Mike (Josh Hutcherson, outrora um bom ator mirim e estrela de Jogos Vorazes) dorme mal à noite, toma comprimidos e sempre retorna a um episódio assustador da infância: quando lhe confiaram cuidar do irmão mais novo num churrasco, e ele foi sequestrado. Mike tenta tão ativamente lembrar de qualquer detalhe não notado anteriormente desse sequestro que vai lentamente enlouquecendo por causa dos sonhos lúcidos.

O rapaz é demitido do trabalho, mas precisa criar a irmã mais nova (seus pais morreram recentemente), que também está principalmente triste e desenhando algo melancólico. Mike consegue com dificuldade um emprego muito estranho como vigia noturno de um restaurante familiar há muito fechado, cuja principal atração eram robôs animatrônicos divertidos. Agora eles, como Mike, no fundo não são necessários a ninguém e vegetam, ao que parece, sem fazer nada, lembrando os despreocupados anos oitenta americanos.

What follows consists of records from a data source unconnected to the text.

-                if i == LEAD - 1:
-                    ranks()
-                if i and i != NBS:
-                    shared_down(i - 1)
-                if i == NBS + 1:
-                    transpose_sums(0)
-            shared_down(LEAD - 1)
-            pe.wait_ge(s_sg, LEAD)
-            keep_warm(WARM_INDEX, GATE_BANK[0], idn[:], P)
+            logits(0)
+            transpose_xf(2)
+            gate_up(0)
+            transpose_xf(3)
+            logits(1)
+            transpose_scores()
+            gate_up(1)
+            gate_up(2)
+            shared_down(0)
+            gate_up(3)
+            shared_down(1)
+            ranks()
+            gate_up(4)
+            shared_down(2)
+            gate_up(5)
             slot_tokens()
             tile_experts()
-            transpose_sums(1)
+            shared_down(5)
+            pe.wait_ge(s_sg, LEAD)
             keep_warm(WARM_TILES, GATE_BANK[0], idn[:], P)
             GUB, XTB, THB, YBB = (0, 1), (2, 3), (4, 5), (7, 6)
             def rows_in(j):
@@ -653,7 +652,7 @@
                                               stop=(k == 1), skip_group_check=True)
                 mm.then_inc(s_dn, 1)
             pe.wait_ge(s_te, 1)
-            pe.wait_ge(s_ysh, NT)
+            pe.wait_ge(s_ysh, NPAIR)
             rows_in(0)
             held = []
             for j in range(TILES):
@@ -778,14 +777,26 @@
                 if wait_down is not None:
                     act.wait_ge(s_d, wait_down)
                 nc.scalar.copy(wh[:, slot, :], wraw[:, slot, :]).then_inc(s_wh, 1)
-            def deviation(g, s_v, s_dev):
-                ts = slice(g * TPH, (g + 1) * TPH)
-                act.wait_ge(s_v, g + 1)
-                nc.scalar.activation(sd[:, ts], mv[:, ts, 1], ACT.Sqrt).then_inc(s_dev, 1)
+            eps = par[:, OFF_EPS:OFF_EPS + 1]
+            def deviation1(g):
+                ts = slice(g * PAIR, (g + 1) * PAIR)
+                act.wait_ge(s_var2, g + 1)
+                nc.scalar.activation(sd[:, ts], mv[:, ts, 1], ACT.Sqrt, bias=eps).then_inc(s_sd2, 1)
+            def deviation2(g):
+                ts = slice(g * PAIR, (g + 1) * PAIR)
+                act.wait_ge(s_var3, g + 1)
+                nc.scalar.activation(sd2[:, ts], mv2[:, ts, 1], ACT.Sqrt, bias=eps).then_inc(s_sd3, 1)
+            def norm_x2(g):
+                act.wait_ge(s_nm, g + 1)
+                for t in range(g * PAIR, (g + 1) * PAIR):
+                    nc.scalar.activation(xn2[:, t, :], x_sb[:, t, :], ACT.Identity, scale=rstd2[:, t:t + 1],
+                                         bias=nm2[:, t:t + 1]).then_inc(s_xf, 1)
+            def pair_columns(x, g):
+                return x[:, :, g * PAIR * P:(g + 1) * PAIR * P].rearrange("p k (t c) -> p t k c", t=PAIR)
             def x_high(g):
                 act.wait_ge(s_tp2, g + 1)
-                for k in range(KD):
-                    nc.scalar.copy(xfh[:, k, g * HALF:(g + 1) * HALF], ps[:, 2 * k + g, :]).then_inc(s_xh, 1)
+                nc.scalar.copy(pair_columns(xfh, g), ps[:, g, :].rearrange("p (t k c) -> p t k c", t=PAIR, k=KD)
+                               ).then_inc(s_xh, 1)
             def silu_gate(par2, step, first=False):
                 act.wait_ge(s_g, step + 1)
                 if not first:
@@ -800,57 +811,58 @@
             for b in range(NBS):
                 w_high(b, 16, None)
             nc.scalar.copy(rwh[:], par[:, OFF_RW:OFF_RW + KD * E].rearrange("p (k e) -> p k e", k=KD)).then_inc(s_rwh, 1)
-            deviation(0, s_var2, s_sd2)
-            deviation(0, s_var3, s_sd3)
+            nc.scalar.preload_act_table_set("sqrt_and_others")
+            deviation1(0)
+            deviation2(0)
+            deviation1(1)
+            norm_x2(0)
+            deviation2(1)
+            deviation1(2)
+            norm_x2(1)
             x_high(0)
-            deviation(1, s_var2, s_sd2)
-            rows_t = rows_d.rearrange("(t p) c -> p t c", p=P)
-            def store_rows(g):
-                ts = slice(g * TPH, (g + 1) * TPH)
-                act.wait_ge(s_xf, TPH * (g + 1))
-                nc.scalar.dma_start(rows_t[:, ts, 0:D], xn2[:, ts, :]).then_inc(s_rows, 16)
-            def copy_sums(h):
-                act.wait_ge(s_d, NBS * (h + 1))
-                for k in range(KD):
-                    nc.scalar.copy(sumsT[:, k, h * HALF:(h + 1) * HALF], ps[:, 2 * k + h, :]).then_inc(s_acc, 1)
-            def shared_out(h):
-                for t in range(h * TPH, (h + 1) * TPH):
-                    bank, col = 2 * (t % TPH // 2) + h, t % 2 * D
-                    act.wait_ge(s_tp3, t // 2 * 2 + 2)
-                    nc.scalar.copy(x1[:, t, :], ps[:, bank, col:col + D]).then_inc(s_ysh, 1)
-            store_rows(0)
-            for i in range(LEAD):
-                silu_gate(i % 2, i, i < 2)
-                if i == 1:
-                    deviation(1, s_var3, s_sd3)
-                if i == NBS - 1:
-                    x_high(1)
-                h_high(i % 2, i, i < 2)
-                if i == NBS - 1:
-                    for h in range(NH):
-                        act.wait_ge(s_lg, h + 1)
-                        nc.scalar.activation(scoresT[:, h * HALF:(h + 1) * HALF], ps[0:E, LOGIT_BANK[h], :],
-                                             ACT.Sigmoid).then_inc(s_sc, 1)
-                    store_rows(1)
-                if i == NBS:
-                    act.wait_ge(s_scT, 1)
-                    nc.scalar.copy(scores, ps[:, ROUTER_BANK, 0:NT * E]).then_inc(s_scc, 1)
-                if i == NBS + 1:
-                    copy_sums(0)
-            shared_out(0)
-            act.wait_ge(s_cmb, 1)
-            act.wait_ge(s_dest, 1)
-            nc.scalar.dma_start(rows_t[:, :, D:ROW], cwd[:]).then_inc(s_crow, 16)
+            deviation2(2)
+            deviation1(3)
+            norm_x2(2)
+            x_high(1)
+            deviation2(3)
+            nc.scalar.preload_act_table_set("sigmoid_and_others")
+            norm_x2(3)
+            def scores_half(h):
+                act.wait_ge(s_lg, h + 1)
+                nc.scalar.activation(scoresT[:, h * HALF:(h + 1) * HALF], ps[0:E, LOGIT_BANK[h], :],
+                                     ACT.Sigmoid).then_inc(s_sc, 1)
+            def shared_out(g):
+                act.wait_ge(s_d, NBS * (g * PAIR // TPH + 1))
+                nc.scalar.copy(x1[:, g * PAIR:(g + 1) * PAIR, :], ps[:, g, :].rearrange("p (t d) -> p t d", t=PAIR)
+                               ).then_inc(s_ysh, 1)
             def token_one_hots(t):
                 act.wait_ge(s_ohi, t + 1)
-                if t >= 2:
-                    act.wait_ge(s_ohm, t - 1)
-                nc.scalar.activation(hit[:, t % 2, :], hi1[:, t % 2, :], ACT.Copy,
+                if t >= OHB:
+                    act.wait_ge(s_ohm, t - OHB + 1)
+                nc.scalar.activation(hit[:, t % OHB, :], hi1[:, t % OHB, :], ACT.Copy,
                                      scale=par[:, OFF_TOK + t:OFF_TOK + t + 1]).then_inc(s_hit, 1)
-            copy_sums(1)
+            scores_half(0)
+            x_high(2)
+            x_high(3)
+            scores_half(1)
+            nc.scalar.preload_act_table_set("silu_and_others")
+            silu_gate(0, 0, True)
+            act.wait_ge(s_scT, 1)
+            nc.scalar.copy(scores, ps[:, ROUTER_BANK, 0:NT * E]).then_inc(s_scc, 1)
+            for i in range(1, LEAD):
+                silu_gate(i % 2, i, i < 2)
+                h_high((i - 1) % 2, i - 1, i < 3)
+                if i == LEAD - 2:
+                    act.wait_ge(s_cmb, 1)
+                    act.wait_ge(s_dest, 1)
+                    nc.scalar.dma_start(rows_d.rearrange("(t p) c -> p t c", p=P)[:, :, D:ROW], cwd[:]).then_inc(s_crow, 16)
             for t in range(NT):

Naturalmente, logo se descobre que Mike não protege o restaurante das pessoas, mas as pessoas do restaurante; os animatrônicos estão bem vivos, e os problemas do herói já insuportavelmente triste estão apenas começando. Tudo isso é o enredo de um jogo homônimo muito popular, cuja essência é sobreviver no estabelecimento abandonado por cinco longas noites.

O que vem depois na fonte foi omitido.